OpSec and the Bitcoin business

There are a number of specialist topics in organisational OPSEC and concepts that need to be defined before going into detail. These include:

  • Trusted Computer Base (TCB). The totality of protection mechanisms within a computer system including hardware, firmware, and software. The combination is responsible for enforcing a security policy.
  • Malware Management. Malware management is more than an anti-virus system. Any system that gives administrative control to a user allowing the loading or execution of any software has an increased vulnerability to malware (such as worms, viruses, and Trojans) and risk from unexpected software interactions. This can lead to the subversion of security controls.
  • Principle of Least Privilege. Never grant users more than the least level of access to a system that is needed for them to be able to complete their roles or jobs.

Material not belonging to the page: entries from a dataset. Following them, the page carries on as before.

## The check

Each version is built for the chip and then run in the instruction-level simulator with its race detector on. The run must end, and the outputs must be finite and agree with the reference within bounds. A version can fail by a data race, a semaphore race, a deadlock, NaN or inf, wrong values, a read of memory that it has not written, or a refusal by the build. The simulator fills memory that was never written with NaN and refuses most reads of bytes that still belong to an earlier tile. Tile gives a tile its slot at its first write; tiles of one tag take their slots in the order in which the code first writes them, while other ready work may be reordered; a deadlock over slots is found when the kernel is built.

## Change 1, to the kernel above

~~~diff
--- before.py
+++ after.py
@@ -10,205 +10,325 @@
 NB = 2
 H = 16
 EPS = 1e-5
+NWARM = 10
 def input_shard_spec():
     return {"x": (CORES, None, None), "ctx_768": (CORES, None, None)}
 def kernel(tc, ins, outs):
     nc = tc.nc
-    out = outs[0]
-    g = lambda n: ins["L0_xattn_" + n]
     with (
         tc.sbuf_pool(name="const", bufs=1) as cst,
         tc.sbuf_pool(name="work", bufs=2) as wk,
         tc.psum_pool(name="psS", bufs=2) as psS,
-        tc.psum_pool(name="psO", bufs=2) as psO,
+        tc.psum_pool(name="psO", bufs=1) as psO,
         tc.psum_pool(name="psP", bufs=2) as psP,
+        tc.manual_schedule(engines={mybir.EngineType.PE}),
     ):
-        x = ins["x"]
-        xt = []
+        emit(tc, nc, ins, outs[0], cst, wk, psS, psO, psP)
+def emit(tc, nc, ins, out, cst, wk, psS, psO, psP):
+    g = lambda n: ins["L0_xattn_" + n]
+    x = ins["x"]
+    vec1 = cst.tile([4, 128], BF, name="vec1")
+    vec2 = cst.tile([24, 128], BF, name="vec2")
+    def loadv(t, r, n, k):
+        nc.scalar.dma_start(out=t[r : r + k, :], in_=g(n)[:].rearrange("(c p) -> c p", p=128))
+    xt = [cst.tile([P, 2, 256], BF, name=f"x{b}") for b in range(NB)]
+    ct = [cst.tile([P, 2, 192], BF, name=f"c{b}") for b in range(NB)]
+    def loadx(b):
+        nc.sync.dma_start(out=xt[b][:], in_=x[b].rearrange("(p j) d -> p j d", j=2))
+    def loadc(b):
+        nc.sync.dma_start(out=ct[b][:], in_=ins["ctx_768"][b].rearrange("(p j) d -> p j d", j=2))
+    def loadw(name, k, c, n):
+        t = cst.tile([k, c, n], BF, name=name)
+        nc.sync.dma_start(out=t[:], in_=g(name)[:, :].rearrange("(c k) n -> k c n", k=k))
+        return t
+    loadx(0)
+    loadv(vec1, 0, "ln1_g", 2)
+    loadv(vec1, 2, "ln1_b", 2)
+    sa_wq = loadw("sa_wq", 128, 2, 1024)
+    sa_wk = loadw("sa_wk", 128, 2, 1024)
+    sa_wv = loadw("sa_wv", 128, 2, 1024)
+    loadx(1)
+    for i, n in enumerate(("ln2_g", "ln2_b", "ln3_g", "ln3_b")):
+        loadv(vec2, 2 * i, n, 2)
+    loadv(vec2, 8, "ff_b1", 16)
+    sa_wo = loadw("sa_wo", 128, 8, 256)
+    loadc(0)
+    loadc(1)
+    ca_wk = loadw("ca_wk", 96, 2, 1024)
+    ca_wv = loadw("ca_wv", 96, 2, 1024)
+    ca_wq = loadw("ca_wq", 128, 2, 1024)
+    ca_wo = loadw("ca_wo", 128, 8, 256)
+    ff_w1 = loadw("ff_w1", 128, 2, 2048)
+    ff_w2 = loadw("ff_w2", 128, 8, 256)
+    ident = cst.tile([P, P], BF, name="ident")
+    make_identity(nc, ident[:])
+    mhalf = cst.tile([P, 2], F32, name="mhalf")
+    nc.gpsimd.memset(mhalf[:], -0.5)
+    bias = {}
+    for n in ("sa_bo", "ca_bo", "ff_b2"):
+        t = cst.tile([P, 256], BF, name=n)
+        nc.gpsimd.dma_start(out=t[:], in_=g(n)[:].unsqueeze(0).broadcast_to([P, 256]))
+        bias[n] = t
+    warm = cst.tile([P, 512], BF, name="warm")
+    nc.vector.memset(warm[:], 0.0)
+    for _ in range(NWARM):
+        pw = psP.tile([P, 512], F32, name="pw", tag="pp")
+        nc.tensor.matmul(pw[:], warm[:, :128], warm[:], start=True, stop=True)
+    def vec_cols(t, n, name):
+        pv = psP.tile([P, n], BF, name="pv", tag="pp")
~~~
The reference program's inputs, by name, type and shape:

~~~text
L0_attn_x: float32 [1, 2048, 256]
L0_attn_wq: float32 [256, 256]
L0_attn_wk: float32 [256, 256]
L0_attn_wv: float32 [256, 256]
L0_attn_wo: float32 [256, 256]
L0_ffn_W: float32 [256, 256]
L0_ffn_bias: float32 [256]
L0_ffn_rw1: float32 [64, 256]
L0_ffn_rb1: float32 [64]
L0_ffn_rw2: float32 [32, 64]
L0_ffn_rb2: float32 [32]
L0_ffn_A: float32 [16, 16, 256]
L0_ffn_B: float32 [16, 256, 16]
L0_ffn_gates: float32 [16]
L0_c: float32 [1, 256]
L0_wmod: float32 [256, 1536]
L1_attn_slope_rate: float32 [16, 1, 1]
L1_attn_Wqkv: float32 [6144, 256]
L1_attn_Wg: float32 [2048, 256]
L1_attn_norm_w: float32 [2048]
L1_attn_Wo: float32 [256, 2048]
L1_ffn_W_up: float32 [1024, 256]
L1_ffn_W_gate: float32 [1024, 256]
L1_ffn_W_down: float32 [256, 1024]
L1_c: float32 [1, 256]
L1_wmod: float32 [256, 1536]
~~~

That is, if a user needs read-only access to a file, set their permissions to only allow read access blocking write permissions such that they cannot modify the data.
  • Privileged operations. This type of operation includes the use of:
  1. operations system control commands,
  2. the ability to configure interfaces,
  3. rights to access audit logs,
  4. the ability to manage user accounts,
  5. the ability to configure security mechanisms and controls,
  6. the privileges to back up and restore data, etc.
  • Privacy. The privacy of data involves the protection of personal information from disclosure to an unauthorised party (either being an individual or organisation). This involves the maintenance of confidentiality.
  • Legal requirements. Adherence to the law and regulatory controls is the foundation or baseline upon which a security infrastructure can be built. At a minimum, it is necessary to adhere to the requirements imposed by law on the organisation.
  • Illegal activities. This involves being able to identify both the criminal and tortuous (see the “Information Systems Legislation” chapter) An organisation needs to be able to facilitate attribution. Attribution is the discovery of who is responsible and proving it through the use of evidence. The organisation should also be able to support non-repudiation of transactions.
  • Record retention. The oorganisation’s policy needs to define what information is collected, maintained and how long it is to be kept. This aspect of OPSEC is commonly driven by regulatory and legal requirements such as consent to monitoring, and financial controls (eg SEC filing or Tax rules).
  • Marking. Marking is the process of setting a classification on the data stored on media.
  • Handling. The transportation of media from one point or place to another securely is the realm of handling. This involves media control from purchase through to storage and lastly destruction.
  • Storage. Data needs to be stored in secured facilities. These should maintain the temperature and humidity within a controlled range.
  • MFFT. All media has a MTTF (mean time to failure). This is dictated by the number of times it can be re-used or a time based life.
  • Destruction. Any media that has reached or exceeded its MFFT needs to be replaced. When destroying the old media, it should first be purged before being destroyed. This process is commonly referred to as sanitation. This involves any number of processes that prepares the media for destruction. This could include wiping hard drives and other magnetic media or degaussing. The idea is to either return the media to its original pristine, unused state or render it permanently unusable and unrecoverable.
  • · PII. Personally Identifying Information (PII) is any information that may be used to identify an individual. This includes information such as a Social Security number (USA), TFN or Tax File Number (Australia), Credit Card and Banking details and other forms of ID.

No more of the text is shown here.